# Try it
Filter the listing below down to the lines containing the word "data".

===

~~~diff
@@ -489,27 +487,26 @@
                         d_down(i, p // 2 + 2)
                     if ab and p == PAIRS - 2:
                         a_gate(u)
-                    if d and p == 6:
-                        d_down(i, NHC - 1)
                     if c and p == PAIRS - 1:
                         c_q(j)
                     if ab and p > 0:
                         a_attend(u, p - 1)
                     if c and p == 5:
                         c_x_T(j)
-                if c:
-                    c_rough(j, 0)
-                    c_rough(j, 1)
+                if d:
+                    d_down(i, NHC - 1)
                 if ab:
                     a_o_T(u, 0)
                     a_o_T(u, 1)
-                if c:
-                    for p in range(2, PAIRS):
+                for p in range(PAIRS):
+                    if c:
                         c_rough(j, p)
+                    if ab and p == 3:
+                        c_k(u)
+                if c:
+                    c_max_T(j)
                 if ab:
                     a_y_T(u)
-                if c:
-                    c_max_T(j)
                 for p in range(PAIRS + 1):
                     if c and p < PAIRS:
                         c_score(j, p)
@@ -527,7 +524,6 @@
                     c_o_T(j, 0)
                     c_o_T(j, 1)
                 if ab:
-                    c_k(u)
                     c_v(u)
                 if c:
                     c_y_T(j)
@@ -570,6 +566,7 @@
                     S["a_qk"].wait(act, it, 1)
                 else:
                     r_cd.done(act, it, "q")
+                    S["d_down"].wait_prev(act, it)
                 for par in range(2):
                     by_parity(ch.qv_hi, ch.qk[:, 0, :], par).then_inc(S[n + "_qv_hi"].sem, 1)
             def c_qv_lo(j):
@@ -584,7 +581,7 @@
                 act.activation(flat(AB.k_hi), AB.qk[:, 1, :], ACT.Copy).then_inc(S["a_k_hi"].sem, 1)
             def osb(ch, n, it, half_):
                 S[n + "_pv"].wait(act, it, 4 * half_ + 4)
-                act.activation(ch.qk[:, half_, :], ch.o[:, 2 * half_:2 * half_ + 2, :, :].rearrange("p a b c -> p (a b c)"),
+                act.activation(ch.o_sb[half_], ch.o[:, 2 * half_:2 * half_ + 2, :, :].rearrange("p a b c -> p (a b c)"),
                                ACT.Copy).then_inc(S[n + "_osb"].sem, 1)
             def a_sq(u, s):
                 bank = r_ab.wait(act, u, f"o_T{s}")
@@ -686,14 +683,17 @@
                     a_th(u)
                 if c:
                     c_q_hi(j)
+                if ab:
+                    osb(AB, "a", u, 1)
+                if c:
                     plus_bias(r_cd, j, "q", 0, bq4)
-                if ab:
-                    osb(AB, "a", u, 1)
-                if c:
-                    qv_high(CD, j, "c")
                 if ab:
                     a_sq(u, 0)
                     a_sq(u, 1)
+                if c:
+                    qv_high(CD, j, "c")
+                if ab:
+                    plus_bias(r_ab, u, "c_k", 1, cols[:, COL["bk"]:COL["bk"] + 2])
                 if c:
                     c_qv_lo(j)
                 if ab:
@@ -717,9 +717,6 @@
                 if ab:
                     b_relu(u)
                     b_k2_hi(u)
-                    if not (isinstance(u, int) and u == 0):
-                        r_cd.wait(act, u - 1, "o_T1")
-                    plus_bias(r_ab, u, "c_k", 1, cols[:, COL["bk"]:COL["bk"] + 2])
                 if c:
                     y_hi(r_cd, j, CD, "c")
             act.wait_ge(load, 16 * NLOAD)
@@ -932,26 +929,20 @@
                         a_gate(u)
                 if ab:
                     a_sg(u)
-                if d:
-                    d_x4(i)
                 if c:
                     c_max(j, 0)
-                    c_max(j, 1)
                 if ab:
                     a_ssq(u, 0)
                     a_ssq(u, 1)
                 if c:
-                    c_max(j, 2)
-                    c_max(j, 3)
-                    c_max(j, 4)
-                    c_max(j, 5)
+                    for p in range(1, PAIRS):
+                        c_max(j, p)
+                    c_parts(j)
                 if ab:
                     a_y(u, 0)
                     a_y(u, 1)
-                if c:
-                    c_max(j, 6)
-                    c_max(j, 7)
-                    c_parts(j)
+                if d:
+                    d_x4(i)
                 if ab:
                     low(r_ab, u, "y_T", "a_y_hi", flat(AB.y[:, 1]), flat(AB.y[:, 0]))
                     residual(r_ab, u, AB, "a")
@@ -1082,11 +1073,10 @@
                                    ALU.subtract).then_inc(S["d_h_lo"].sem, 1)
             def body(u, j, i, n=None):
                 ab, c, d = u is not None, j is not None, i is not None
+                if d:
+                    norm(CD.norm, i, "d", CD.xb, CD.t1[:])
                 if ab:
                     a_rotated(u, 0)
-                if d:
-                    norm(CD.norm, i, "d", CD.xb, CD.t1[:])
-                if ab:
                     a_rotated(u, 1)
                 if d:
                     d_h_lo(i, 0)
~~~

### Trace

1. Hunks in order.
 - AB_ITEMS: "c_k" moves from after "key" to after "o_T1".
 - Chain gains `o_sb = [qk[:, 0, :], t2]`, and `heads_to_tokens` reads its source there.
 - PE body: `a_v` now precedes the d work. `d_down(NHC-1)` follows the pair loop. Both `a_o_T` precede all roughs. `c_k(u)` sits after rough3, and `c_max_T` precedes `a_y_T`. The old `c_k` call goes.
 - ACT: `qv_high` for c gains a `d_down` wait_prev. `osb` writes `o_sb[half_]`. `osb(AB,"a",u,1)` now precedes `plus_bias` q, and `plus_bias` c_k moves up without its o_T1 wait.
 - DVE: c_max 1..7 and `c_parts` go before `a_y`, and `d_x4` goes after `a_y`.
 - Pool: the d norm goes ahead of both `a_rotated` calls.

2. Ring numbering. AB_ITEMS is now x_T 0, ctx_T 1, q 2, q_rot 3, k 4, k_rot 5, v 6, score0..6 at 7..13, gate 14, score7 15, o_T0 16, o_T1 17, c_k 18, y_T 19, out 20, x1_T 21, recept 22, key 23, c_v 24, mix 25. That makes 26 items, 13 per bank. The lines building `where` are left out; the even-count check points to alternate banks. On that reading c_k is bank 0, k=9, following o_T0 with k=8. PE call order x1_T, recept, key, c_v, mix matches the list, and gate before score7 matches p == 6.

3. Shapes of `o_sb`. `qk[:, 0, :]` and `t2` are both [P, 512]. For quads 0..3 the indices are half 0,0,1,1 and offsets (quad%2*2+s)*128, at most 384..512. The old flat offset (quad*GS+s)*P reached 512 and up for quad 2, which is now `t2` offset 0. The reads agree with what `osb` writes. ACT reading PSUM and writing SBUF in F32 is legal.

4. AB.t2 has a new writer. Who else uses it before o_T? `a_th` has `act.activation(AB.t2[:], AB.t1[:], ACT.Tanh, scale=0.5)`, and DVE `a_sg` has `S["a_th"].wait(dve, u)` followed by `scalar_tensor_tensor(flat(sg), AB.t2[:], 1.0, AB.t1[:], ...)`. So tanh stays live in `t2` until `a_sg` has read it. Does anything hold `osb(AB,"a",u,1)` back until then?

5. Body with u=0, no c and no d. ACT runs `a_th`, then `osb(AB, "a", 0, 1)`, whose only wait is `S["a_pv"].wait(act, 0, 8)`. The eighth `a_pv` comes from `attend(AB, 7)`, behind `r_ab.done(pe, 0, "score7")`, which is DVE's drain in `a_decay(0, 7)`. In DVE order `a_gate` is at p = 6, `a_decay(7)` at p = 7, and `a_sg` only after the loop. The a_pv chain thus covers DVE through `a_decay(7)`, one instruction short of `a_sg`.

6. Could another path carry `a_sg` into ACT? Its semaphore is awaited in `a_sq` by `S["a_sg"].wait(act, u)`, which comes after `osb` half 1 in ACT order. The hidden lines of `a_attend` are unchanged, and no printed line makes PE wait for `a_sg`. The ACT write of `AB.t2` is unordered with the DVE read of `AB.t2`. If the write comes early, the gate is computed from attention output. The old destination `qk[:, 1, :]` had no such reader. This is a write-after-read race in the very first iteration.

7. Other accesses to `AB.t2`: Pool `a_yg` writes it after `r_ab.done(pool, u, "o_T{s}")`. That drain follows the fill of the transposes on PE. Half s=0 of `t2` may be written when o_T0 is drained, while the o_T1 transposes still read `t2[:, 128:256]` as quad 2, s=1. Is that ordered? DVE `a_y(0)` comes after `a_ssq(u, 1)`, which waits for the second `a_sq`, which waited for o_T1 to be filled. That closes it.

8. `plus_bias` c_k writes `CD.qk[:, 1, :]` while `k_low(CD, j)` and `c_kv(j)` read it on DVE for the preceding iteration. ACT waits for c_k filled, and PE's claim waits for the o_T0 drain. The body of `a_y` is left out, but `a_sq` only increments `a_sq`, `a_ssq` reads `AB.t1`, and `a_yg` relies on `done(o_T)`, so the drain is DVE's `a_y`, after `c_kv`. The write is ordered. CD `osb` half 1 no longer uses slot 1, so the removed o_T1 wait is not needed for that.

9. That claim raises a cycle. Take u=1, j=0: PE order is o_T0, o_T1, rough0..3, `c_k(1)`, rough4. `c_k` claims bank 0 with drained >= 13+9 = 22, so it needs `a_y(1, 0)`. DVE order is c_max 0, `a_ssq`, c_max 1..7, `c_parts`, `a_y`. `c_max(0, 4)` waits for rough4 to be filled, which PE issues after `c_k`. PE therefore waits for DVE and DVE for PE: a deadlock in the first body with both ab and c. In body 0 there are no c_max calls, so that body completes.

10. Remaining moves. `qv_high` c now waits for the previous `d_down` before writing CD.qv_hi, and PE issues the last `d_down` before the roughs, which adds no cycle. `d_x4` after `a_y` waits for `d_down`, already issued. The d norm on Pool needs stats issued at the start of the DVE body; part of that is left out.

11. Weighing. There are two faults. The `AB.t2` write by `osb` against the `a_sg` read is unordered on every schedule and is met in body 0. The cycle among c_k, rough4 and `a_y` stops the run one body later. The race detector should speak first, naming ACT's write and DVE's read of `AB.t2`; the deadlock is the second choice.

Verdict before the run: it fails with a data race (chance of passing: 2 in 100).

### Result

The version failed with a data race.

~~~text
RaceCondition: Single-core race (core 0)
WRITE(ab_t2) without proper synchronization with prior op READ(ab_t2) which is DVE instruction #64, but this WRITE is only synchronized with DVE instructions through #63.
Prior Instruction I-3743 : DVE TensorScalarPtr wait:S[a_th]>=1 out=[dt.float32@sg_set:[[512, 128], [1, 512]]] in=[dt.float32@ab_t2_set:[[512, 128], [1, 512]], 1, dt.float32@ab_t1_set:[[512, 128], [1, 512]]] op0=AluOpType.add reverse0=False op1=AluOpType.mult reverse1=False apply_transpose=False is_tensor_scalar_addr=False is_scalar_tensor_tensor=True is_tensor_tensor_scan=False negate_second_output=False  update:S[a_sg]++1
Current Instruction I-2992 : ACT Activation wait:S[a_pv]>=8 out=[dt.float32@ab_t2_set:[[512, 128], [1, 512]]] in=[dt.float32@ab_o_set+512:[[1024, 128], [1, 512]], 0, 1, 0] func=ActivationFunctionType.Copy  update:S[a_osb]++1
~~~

===

# Expected output
Verdict before the run: it fails with a data race (chance of passing: 2 in 100).
The version failed with a data race.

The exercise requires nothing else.